また、アンダーヘアの処理で困っている場合は、脱毛という方法もおススメです。

カミソリによる刺激を減らすことで、黒ずみや乾燥のリスクを減らすことができますよ♪(→デリケートゾーンを脱毛!?そのメリットとは?)

 

デリケートゾーンの乾燥、保湿対策に「ワセリン」は有効だけど・・・

delicate-zone デリケートゾーン

デリケートゾーンの乾燥を予防・改善するための保湿対策に「ワセリン」を使うことは有効です。

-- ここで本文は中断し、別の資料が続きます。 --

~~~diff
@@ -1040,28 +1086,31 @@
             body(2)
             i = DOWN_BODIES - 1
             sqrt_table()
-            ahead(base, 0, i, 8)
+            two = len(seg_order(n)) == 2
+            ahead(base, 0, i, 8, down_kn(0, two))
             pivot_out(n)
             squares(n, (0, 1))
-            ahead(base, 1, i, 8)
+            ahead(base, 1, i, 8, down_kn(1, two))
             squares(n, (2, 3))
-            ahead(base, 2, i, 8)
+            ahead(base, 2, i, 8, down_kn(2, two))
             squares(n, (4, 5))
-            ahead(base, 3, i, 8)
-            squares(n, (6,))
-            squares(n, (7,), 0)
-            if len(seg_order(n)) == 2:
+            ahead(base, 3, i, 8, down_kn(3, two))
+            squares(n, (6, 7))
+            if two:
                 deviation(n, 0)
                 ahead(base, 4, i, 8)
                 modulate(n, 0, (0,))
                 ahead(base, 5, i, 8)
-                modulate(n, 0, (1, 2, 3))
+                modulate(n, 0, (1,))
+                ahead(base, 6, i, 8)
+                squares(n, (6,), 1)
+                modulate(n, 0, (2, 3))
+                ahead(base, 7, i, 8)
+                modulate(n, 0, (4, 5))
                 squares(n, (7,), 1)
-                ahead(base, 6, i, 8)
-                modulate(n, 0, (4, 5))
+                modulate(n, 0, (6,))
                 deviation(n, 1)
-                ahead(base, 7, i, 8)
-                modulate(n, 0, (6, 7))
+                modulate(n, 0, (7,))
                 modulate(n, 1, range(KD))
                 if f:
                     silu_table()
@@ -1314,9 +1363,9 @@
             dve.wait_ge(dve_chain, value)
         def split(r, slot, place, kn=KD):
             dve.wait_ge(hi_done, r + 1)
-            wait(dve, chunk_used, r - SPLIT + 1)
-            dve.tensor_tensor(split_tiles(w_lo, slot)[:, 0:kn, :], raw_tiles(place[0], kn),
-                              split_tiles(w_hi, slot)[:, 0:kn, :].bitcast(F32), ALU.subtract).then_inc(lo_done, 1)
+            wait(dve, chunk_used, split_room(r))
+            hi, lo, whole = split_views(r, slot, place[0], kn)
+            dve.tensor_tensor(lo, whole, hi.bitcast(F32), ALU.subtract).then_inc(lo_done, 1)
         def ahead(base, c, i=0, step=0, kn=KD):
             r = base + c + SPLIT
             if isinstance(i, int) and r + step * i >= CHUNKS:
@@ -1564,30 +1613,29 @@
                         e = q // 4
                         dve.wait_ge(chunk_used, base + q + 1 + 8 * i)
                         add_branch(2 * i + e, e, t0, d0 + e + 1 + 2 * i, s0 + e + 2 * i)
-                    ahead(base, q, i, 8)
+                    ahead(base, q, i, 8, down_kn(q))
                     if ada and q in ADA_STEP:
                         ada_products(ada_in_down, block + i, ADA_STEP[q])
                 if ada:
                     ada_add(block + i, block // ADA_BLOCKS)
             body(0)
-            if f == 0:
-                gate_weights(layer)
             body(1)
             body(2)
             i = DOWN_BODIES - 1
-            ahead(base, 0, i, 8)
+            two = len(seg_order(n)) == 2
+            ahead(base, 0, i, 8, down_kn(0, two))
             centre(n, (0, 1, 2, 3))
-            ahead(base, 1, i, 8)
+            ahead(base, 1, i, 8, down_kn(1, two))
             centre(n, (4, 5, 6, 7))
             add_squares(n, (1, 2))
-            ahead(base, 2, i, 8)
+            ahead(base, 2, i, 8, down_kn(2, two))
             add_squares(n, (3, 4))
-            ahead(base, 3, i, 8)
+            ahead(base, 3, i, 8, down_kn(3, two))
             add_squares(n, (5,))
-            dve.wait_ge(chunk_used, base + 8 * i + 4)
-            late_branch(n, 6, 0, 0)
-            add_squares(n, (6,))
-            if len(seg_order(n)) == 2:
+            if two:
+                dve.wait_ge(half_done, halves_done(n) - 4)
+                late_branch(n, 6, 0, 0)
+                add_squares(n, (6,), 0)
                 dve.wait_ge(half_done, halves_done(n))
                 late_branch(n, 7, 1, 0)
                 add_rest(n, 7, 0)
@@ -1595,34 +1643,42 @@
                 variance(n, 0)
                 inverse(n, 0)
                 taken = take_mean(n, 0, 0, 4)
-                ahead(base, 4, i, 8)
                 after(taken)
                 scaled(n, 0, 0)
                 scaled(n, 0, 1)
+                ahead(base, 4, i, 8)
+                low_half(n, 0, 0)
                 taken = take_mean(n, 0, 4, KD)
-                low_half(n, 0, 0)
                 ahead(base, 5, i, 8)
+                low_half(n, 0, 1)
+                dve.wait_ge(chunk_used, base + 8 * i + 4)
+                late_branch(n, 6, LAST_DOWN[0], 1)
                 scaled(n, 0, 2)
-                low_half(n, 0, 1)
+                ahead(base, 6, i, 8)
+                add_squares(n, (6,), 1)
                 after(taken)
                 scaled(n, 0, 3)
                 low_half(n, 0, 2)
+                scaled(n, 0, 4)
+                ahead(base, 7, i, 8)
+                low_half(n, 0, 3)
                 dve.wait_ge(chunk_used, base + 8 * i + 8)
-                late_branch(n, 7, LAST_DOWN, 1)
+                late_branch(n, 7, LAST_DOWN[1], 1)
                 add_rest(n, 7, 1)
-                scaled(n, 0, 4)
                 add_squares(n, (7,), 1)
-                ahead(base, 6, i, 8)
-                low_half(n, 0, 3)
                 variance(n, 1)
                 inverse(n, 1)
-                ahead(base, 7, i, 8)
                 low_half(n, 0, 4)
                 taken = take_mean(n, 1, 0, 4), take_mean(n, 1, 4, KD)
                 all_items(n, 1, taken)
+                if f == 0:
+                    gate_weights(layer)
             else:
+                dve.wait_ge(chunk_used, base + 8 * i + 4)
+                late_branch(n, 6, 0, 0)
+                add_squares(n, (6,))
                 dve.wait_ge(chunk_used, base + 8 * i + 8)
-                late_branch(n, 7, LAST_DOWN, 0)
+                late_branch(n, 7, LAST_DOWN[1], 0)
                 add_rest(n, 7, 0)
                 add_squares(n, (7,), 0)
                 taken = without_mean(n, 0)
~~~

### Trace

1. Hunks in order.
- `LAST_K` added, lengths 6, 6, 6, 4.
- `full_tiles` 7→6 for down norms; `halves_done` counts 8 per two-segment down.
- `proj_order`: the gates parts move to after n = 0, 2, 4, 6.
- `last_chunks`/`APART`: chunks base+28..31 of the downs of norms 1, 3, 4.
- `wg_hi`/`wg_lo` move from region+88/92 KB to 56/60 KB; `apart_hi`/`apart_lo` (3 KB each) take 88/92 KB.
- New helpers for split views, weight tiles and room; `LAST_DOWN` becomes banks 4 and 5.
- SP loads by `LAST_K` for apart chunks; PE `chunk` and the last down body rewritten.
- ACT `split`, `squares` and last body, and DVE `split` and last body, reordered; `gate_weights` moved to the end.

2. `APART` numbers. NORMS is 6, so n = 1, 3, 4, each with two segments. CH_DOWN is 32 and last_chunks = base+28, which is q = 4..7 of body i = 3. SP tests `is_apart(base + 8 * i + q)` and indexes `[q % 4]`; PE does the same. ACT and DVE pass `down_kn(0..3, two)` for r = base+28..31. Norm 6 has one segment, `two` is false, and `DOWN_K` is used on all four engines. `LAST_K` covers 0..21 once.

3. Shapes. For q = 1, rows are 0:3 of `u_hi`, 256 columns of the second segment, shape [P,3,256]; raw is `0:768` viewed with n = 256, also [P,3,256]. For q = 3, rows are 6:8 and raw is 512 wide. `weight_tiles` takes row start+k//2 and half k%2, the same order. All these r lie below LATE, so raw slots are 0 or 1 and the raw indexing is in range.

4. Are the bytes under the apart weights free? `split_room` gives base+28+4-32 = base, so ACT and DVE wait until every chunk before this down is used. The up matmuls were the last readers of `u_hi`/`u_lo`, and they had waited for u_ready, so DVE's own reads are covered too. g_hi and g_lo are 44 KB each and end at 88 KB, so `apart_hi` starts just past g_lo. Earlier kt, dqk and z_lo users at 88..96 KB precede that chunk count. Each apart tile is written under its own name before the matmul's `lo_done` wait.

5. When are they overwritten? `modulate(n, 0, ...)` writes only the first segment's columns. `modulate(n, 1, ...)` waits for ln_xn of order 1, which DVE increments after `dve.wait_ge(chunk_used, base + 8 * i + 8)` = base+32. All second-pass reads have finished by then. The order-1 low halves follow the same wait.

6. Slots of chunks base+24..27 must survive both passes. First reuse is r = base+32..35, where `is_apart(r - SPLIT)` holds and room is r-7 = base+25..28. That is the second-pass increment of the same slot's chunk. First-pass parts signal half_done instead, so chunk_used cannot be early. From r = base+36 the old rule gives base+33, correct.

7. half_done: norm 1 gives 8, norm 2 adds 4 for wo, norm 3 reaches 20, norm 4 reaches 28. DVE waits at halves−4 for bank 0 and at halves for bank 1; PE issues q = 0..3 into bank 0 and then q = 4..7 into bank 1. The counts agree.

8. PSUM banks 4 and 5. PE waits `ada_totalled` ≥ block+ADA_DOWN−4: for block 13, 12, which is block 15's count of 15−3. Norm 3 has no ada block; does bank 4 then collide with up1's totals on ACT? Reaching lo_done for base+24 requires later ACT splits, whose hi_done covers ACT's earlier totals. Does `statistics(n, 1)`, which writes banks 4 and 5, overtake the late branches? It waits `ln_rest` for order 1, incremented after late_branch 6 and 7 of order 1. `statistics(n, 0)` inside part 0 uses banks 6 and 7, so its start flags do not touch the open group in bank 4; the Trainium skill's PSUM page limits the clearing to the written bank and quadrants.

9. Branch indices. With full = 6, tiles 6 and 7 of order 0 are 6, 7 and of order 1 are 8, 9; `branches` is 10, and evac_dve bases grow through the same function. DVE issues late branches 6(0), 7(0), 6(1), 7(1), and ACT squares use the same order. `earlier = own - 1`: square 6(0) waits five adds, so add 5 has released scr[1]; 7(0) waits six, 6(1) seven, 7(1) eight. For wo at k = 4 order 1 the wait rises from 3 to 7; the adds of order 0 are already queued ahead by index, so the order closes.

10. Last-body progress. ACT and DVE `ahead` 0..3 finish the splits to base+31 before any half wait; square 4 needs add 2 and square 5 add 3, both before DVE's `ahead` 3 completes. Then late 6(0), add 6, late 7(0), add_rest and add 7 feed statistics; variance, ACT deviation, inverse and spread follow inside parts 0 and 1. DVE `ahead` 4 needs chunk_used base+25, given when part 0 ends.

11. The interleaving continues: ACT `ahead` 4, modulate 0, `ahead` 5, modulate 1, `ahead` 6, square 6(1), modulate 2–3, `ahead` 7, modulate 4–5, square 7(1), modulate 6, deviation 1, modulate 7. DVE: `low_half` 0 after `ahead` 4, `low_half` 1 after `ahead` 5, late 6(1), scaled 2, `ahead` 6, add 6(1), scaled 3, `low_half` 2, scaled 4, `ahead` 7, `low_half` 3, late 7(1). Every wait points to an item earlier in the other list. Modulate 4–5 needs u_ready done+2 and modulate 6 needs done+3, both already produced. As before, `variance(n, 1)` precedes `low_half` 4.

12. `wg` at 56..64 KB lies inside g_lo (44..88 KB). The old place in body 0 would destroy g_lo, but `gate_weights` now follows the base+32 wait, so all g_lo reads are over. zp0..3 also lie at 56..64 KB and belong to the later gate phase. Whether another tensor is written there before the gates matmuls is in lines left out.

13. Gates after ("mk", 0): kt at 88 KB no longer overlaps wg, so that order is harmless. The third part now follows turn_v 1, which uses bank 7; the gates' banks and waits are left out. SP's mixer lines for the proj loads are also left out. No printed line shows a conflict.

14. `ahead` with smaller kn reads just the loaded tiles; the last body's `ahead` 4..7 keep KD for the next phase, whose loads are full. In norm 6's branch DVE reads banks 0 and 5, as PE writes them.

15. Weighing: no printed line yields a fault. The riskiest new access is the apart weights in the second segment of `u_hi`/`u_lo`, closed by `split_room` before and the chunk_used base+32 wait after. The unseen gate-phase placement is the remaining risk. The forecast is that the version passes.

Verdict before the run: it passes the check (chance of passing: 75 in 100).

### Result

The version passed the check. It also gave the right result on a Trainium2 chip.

しかし、ワセリン特有の「べたつき」が、デリケートゾーン特有の「高温多湿」の環境には使いづらいことを覚えておきましょう。

 

ワセリンを使う際は、デリケートゾーンと手を清潔な状態にしてから使いましょう。

塗る際も、ゴシゴシこすったりしないように、やさしくなじませてください。

 

また、ワセリンには「黒ずみ」を解消する能力はありません。

あくまでも「水分を肌にとどめる」ために使うことのできるものです。

もし、美白効果を期待するのであれば、デリケートゾーン専用の美白クリームを使いましょう。(→デリケートゾーン専用の美白クリームとは?)

 

デリケートゾーンはとても敏感な部位だからこそ、優しくケアをしたり、毎日のことを少しずつ意識することが大切です。

ほんの少しのことでも意識をするだけで、デリケートゾーンの状態を改善できる可能性があります。

刺激をすぎず、きちんと清潔な状態を保って、デリケートゾーンを健康な状態でキープしましょう。(→デリケートゾーンのケア、正しい7つの意識とお手入れ方法)

 

また、デリケートゾーンのかゆみが長引く、腫れている、痛みといった症状がある場合は、感染症を起こしている可能性があります。

「かゆみ」「痛み」「できもの」などを放置すると、危険な場合もあります。

可能性が考えられる場合は、できるだけ早めに産婦人科を受診しましょう。(→デリケートゾーンに「かゆみ」がある、これって病気?)